Miami K-9 may have been starved to death
MIAMI — Investigators believe Dynasty, a Miami police bloodhound who specialized in tracking down missing persons, died of starvation, The Miami Herald has learned.
The dog's partner, Officer Rondal Brown, 48, a decorated veteran police officer, has been relieved of duty with pay as internal affairs detectives probe Dynasty's death. The police dog stayed with Brown at his home.
"I know for certain that Ron would never intentionally starve a dog. That's just absolutely out of the question," Matthewman said.
The case is being probed by Miami's internal affairs unit and the Miami-Dade state attorney's office.
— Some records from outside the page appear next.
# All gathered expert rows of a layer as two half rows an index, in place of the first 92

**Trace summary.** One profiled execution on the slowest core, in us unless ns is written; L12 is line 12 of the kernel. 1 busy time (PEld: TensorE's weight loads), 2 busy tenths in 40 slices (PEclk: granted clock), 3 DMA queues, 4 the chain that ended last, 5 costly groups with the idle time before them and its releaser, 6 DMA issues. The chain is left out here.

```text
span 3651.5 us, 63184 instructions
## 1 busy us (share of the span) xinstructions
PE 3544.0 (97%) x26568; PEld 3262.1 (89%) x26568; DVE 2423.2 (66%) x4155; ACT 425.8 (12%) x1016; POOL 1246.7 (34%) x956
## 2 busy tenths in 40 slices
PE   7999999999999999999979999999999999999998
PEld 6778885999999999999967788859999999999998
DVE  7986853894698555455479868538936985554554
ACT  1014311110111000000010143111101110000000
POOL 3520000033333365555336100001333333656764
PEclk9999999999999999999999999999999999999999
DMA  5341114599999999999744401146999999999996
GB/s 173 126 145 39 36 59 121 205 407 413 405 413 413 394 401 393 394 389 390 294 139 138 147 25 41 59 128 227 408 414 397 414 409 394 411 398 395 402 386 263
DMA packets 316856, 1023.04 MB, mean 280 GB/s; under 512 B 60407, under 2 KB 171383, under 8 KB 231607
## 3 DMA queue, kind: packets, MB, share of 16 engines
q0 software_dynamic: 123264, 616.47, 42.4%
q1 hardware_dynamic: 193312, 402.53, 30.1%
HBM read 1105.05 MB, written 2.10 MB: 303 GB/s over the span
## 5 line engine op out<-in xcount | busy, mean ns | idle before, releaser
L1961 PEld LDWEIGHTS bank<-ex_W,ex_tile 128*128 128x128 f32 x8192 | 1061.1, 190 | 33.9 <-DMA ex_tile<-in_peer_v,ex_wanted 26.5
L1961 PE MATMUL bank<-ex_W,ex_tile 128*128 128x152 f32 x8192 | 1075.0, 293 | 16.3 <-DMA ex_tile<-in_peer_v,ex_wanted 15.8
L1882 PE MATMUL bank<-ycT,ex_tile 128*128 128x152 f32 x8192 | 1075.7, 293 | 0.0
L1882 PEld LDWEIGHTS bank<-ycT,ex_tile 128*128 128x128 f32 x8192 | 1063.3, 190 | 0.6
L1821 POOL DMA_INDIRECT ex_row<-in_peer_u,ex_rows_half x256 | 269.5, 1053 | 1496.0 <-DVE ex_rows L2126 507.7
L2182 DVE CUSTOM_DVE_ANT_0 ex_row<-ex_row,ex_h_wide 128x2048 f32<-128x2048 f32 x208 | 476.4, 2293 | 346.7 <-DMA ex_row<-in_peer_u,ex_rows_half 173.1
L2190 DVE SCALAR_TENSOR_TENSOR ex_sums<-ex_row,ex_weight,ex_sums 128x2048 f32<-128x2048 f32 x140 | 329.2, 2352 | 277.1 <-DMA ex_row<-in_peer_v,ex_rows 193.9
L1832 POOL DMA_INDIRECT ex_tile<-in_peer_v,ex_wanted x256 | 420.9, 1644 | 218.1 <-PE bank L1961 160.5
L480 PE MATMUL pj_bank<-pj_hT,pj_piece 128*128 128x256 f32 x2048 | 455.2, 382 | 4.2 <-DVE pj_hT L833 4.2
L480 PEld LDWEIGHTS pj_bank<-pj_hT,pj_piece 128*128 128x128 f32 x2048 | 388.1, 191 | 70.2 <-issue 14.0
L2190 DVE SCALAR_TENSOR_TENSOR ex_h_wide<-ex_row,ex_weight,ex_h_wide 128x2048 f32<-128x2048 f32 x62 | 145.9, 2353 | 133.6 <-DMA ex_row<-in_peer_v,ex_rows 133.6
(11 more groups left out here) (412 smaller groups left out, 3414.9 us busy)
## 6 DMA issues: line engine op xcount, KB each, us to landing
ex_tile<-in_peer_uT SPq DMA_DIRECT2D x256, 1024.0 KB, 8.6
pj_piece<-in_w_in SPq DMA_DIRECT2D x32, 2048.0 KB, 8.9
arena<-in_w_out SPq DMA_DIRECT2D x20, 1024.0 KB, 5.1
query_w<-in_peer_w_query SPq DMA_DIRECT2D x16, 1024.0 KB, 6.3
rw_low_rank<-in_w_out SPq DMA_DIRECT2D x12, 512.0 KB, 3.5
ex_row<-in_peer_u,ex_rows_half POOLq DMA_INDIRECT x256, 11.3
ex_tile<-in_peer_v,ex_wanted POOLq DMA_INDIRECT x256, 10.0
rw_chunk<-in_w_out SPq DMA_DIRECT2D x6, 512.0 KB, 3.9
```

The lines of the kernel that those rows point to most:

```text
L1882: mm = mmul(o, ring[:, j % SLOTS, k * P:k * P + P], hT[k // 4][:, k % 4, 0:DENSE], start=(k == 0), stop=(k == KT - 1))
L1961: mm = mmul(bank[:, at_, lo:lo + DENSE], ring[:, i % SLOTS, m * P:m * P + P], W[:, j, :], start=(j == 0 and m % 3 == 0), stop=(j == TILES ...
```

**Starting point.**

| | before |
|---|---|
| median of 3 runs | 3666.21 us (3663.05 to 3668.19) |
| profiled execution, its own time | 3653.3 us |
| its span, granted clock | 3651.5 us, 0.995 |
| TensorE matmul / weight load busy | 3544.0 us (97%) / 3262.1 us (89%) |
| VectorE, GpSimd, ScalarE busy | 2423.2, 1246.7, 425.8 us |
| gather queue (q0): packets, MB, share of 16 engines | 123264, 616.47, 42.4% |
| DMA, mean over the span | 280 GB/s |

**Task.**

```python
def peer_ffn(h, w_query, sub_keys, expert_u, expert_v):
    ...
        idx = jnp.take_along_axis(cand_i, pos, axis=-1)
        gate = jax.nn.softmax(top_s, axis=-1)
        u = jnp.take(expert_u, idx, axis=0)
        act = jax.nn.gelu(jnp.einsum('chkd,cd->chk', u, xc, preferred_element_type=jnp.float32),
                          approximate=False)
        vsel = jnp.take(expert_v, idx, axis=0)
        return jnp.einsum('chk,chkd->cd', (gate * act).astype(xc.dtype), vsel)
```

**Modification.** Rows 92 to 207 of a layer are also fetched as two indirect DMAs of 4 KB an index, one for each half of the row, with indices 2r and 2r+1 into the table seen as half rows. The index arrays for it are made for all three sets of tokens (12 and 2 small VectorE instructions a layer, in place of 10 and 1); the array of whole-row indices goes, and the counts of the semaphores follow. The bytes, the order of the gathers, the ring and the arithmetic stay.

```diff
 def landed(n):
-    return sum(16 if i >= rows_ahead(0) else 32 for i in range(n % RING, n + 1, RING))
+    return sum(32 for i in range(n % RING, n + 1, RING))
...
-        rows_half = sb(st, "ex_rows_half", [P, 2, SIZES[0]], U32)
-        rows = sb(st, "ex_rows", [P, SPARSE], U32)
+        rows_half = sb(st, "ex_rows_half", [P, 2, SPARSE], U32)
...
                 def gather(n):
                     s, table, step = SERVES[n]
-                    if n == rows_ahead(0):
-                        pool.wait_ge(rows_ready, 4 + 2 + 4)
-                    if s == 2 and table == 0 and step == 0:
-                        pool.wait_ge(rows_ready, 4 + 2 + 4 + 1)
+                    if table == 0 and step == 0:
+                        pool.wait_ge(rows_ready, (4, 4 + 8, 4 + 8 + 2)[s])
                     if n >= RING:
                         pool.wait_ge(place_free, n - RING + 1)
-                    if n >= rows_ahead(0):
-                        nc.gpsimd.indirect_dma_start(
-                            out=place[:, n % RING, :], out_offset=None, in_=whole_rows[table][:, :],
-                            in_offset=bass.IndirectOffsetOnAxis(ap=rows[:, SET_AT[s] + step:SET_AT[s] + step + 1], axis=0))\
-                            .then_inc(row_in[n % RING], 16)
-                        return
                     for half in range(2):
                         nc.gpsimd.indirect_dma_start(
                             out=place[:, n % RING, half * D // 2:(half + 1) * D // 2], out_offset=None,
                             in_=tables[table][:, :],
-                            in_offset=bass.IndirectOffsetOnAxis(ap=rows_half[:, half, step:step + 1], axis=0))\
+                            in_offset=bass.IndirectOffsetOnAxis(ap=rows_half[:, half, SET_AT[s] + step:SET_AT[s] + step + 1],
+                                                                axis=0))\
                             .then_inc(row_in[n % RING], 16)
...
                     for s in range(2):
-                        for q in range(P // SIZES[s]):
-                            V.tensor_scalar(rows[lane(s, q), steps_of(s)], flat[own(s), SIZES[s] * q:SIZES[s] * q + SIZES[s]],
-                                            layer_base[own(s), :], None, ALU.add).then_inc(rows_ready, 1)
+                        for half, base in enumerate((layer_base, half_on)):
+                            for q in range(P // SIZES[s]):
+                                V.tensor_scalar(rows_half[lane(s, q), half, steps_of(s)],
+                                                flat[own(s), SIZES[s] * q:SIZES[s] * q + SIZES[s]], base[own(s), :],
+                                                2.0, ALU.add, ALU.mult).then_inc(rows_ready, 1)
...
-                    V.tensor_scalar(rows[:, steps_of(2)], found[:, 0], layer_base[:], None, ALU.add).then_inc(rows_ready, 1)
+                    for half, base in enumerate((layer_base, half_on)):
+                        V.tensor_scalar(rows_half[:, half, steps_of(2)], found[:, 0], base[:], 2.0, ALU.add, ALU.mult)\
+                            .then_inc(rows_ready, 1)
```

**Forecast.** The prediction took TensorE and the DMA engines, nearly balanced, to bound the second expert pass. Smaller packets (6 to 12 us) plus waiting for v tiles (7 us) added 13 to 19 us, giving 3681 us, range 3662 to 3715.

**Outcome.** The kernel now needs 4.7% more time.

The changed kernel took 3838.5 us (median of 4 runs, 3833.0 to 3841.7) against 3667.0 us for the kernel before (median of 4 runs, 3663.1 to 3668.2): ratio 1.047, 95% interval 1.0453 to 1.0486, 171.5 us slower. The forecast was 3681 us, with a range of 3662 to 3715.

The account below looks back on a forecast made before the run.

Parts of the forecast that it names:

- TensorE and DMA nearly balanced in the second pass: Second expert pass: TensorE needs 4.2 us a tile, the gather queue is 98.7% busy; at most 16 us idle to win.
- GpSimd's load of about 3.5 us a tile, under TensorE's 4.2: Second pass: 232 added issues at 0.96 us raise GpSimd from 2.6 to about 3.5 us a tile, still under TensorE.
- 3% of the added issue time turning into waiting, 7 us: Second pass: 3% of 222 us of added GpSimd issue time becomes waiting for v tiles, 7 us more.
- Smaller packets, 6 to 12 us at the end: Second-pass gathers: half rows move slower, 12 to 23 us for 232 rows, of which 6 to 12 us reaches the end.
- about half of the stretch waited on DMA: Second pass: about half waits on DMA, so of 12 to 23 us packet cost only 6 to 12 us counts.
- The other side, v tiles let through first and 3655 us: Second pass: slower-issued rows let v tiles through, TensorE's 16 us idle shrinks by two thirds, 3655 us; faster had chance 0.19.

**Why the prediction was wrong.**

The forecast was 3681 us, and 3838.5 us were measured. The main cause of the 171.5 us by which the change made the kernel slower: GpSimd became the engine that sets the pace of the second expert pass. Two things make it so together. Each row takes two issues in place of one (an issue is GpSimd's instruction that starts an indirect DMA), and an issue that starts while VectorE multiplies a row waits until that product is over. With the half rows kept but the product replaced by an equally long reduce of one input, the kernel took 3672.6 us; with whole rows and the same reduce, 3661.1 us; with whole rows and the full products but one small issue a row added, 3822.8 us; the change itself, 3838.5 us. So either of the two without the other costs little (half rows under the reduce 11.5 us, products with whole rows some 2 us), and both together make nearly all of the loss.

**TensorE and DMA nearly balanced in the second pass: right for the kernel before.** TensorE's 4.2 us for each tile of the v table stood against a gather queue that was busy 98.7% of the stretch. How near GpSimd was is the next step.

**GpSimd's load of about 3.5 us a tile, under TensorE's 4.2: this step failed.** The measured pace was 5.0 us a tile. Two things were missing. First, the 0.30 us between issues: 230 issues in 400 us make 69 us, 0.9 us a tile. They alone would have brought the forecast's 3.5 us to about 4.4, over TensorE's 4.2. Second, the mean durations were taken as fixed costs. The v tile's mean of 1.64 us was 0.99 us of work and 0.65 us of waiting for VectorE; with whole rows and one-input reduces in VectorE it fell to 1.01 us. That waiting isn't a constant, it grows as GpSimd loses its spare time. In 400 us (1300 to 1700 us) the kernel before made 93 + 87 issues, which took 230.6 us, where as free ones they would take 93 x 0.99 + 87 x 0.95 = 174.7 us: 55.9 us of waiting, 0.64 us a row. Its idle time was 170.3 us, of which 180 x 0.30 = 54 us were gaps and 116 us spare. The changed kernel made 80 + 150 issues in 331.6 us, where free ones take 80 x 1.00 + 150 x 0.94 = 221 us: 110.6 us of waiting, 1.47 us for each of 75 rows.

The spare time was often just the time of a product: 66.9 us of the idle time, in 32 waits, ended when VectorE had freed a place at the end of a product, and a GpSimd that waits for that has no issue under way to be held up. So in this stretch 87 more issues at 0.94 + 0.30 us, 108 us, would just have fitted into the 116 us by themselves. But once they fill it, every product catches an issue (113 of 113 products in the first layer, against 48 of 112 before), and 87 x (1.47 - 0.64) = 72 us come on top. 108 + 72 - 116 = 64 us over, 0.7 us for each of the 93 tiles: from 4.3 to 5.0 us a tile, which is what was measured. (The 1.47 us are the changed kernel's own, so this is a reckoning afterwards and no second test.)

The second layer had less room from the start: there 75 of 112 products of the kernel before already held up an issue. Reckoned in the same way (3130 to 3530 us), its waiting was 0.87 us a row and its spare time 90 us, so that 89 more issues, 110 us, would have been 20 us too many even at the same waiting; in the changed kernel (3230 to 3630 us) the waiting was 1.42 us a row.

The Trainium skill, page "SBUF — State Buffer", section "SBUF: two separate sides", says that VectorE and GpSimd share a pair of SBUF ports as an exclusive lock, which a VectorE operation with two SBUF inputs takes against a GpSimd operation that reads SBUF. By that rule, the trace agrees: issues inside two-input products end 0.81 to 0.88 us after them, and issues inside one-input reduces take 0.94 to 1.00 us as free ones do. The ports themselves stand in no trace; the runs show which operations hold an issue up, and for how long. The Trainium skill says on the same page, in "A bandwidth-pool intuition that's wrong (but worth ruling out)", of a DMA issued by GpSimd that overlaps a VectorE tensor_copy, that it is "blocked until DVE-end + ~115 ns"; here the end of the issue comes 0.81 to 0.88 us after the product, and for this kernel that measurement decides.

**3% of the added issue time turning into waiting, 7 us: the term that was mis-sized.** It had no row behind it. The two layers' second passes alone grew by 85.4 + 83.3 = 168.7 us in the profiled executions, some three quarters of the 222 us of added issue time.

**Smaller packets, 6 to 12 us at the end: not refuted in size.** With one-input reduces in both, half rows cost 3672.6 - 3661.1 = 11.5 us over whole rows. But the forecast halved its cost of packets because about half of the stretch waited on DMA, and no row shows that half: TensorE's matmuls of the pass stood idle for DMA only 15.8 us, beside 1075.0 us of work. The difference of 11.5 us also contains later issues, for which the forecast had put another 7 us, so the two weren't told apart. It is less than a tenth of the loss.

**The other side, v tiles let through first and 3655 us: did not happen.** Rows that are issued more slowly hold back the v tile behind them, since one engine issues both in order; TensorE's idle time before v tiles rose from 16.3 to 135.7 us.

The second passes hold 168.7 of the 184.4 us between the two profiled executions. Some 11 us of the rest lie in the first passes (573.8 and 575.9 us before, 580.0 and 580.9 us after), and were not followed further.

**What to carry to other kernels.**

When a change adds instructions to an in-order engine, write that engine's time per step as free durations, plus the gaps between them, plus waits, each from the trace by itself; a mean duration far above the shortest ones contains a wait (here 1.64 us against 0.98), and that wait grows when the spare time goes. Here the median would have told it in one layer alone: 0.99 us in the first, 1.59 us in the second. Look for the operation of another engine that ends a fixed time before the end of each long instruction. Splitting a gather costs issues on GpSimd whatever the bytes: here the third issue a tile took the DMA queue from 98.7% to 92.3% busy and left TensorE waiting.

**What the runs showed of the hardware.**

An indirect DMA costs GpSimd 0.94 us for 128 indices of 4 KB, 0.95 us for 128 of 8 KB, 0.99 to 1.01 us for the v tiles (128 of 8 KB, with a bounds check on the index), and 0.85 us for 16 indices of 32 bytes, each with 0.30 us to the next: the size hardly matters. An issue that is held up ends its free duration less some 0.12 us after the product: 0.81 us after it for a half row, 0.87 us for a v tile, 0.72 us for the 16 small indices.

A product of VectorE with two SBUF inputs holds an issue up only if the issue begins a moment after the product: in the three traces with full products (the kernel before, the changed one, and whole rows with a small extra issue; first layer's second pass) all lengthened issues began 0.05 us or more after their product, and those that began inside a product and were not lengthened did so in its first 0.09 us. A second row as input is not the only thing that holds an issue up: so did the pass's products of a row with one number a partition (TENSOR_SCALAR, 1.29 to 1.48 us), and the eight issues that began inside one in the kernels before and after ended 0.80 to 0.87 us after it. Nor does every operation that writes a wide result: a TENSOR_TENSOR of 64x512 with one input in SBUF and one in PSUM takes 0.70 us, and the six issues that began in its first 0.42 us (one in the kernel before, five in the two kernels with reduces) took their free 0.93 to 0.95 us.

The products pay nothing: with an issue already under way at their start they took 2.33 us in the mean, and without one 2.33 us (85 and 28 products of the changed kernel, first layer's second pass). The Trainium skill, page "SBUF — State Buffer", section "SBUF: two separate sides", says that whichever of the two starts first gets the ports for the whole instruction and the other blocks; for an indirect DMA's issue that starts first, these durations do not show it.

Police and prosecutors declined to comment on the ongoing criminal probe.
The investigation has sent shock waves through the department, where Brown remains a popular figure.
"Shocked is probably the best way to describe the fact there might be a problem. He's always been a wonderful guy every time I've dealt with him," said Detective Delrish Moss, a police spokesman.
Brown was hired in 1987 and has spent most of his two decades working with police dogs. He is married to Florence Edwards Brown, a Broward County sheriff's deputy.
His personnel file, made public on Wednesday, is squeaky clean -- no major allegations of misconduct. He boasts more than 30 letters of commendation.
In a recent evaluation, a superior wrote:
"Officer Brown maintains a bloodhound in top condition, ready to respond to person searches for children and elderly missing persons," and "K-9 work is dirty. Officer Brown maintains a professional appearance at all times."
The police department declined to provide background on Dynasty.
Matthewman said Dynasty "was a dog Brown dearly loved."
The attorney added that Brown had recently been dealing with a heart condition and had been on light-desk duty.
Brown is the second K-9 officer in Miami-Dade County to be investigated for the death of his animal partner.
Last year, Miami-Dade Sgt. Allen Cockfield was arrested after police say he fatally kicked his German shepherd, Duke. Cockfield pleaded not guilty and is awaiting trial on charges of animal cruelty and killing a police dog, a third-degree felony.
Two such investigations -- in the same county within one year -- is rare in police K-9 circles, said Harold Bennett, president of the North American Police Work Dog Association.
"You don't see that too often. Usually there is a bond between the dog and the handler," Bennett said.